New England Database Symposium

neds.gif (1190 bytes)

New England Database Society

Friday, May 3, 2013

sponsored by HP Vertica

NEDS

What compilers can do for databases:
Abstraction without regret in data management systems revisited

Christoph Koch
EPFL, École Polytechnique Fédérale de Lausanne

Friday, May 3, 2013, 4PM
HP/Vertica Computer Science Lounge (Volen 104), Brandeis University

(preceded by a wine and cheese reception at 3:30 pm)

Abstract:

In this talk, I show how ideas from compilers and program synthesis can be used to build better (more efficient and more maintainable) data management systems more quickly.

In systems building, abstraction and avoiding the performance penalty of indirection seem to be two desiderata that are at odds with each other, and cannot be achieved both. One reason for the famed code complexity of relational database systems is that we are traditionally unwilling to sacrifice performance for programmability. Optimizing compilers should enable us to achieve both desiderata. The powerful abstraction and composition features of modern high-level programming languages can improve productivity beyond current standards in data management systems development. Ideally, a compiler would eliminate all inefficiencies and indirections. We do not trust compilers to do this well enough yet, though. Currently we are right in this assessment, but the situation is changing. I describe a number of developments in the compilers space, including extensible compilers as libraries, staging compilers, and frameworks for easily building optimizing compilers for domain-specific languages (DSLs). I describe our own experiences with using and extending these latest-generation compilers for data management systems. I look at this both from the angle of analytics and OLTP systems; both from the viewpoint of secondary-storage and main-memory databases. I give experimental results, some of them preliminary, some mature.

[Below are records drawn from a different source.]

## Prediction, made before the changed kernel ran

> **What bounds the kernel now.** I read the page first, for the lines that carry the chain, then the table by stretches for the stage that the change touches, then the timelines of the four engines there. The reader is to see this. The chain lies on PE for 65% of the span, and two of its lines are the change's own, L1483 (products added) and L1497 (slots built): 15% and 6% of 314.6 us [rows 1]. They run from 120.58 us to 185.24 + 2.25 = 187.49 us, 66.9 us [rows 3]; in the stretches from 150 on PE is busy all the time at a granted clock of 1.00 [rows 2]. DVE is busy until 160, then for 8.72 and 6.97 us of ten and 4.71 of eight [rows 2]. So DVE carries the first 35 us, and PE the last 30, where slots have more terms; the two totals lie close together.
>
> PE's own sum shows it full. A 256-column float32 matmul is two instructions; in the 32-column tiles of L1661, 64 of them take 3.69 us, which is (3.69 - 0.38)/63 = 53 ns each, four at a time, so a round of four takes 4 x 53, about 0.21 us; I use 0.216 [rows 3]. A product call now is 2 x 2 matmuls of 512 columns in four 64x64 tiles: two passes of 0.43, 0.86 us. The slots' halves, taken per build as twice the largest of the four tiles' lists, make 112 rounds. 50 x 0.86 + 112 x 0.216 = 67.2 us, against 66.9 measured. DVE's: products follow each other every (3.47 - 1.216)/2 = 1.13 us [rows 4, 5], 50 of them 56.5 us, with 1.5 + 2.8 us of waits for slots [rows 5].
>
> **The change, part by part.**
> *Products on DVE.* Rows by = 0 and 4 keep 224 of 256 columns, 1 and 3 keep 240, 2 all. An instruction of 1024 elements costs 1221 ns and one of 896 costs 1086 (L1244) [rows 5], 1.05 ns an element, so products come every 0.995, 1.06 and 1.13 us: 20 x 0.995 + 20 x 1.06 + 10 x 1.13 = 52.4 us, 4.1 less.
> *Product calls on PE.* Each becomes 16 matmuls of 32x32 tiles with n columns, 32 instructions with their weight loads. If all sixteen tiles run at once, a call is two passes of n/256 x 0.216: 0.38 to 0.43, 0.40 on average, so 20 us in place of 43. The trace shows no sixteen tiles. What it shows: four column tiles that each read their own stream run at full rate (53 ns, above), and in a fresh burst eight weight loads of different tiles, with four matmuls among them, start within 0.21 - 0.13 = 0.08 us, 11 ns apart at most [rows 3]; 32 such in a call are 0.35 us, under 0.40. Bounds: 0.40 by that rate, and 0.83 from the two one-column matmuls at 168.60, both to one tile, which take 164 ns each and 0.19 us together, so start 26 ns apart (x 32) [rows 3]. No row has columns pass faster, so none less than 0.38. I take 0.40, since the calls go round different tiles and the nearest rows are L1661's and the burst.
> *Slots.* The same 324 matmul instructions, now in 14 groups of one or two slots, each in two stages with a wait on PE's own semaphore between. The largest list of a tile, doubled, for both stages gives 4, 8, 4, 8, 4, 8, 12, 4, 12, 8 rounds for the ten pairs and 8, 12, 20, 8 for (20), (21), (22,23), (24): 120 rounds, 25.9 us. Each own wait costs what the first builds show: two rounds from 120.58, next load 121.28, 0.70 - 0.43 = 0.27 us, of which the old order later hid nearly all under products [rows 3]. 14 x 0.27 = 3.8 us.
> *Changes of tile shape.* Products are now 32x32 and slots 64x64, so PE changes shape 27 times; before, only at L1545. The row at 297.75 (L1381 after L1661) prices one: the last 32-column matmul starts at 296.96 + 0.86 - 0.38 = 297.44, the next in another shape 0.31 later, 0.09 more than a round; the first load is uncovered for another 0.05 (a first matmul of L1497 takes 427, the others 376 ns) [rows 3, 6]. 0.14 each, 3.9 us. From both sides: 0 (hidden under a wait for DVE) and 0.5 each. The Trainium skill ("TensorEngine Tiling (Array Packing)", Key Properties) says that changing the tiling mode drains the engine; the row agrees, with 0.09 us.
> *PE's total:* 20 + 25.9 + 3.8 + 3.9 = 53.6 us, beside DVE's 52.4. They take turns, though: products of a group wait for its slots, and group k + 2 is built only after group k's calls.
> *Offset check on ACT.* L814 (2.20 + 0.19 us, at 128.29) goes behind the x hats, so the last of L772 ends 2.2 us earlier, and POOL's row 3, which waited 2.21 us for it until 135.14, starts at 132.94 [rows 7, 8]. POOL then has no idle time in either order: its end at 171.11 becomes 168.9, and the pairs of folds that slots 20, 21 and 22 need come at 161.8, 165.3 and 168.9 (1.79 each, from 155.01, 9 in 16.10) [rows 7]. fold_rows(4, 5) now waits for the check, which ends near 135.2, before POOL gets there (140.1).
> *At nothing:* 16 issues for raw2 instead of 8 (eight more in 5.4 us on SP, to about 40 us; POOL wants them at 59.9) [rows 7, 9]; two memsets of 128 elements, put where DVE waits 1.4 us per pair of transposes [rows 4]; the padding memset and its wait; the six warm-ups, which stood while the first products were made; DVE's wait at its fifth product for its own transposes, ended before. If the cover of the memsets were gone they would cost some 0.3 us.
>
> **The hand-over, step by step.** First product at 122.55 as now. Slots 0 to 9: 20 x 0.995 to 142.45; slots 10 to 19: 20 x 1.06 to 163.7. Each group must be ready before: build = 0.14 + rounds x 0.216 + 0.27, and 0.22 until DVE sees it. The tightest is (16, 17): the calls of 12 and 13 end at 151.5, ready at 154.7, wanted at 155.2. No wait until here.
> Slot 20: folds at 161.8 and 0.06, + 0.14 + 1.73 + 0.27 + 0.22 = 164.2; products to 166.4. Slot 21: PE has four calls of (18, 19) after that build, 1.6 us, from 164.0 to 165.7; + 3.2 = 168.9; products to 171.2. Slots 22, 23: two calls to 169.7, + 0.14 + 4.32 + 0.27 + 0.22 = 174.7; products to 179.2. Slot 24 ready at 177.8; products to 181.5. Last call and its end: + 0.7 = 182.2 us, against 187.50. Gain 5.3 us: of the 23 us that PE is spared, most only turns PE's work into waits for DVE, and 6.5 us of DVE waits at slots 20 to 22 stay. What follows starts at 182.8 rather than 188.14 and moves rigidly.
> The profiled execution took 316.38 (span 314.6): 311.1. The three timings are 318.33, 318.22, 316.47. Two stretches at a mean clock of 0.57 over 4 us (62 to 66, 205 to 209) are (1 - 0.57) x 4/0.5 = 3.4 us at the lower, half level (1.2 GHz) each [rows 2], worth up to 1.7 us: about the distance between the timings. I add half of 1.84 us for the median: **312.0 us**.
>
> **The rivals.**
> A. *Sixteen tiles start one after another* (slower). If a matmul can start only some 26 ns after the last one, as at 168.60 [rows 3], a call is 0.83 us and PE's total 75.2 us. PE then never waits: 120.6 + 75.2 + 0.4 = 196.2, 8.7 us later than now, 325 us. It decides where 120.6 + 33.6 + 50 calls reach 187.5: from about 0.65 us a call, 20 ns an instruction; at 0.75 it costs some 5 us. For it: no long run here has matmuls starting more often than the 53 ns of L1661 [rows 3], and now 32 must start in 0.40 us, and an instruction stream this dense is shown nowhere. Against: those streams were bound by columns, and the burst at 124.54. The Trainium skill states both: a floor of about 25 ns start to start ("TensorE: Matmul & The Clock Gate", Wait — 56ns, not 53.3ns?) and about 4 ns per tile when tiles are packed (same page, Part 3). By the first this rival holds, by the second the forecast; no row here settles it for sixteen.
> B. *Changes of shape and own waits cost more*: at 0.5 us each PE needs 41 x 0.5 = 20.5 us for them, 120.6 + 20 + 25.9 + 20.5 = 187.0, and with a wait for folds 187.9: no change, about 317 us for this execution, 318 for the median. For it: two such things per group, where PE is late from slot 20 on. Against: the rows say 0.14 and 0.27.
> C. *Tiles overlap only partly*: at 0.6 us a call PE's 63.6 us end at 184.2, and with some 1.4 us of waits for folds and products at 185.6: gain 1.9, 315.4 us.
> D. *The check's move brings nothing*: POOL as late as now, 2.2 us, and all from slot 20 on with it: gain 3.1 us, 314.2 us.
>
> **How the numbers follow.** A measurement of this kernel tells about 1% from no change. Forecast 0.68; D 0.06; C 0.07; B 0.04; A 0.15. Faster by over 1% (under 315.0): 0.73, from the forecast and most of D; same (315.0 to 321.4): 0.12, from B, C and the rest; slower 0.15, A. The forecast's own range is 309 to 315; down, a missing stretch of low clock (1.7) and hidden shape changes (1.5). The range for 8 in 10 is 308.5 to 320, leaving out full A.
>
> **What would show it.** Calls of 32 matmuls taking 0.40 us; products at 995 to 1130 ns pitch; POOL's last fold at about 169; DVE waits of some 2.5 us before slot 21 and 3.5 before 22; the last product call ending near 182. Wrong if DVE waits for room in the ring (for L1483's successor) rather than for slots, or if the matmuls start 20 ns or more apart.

Another benefit of leveraging abstraction, creating clean building blocks, and assembling those into systems is that assembly can frequently be performed automatically. In a CIDR talk earlier this year I proposed to do this for out-of-core algorithms. In that domain, fundamental algorithmic knowledge is orthogonal to data locality principles and assumptions about the system, most importantly the structure of memory hierarchy and storage devices. We have studied this problem, and did not just identify and formalize these building blocks but also built a system, Legorithmics, that automatically synthesizes out-of-core algorithms from these blocks. I will describe our recent work in a number of further contexts where program synthesis can help in systems construction, such as synthesis of concurrency control algorithms and even the synthesis of entire systems in-the-large. This work differs from most traditional research in program synthesis. We are helped by the fact that we work in a limited domain (such as out-of-core algorithms, rather than general programs), by our freedom to start from specifications in DSLs of a level of abstraction and granularity of our choosing to serve our needs and enable a synthesizer to be successful. There seems to be much potential in domain-specific program synthesis. Because of our longstanding experience with DSL design, our research community can make an important contribution in this space.

Speaker's Bio:

Christoph Koch is a professor of Computer Science at EPFL, specializing in data management. Until 2010, he was an Associate Professor in the Department of Computer Science at Cornell University. Previously to this, from 2005 to 2007, he was an Associate Professor of Computer Science at Saarland University. Earlier, he obtained his PhD in Artificial Intelligence from TU Vienna and CERN (2001), was a postdoctoral researcher at TU Vienna and the University of Edinburgh (2001-2003), and an assistant professor at TU Vienna (2003-2005). He obtained his Habilitation degree in 2004. He has won Best Paper Awards at PODS 2002, ICALP 2005, and SIGMOD 2011, an Outrageous Ideas and Vision Paper Award at CIDR 2013, a Google Research Award (in 2009), and an ERC Grant (in 2011). He is a PI of the Billion-Euro EU FET Flagship Human Brain Project. He (co-)chaired the program committees of DBPL 2005, WebDB 2008, and ICDE 2011, and was PC vice-chair of ICDE 2008 and ICDE 2009. He has served on the editorial board of ACM Transactions on Internet Technology as well as in numerous program committees. He currently serves as PC co-chair of VLDB 2013 and Editor-in-Chief of PVLDB.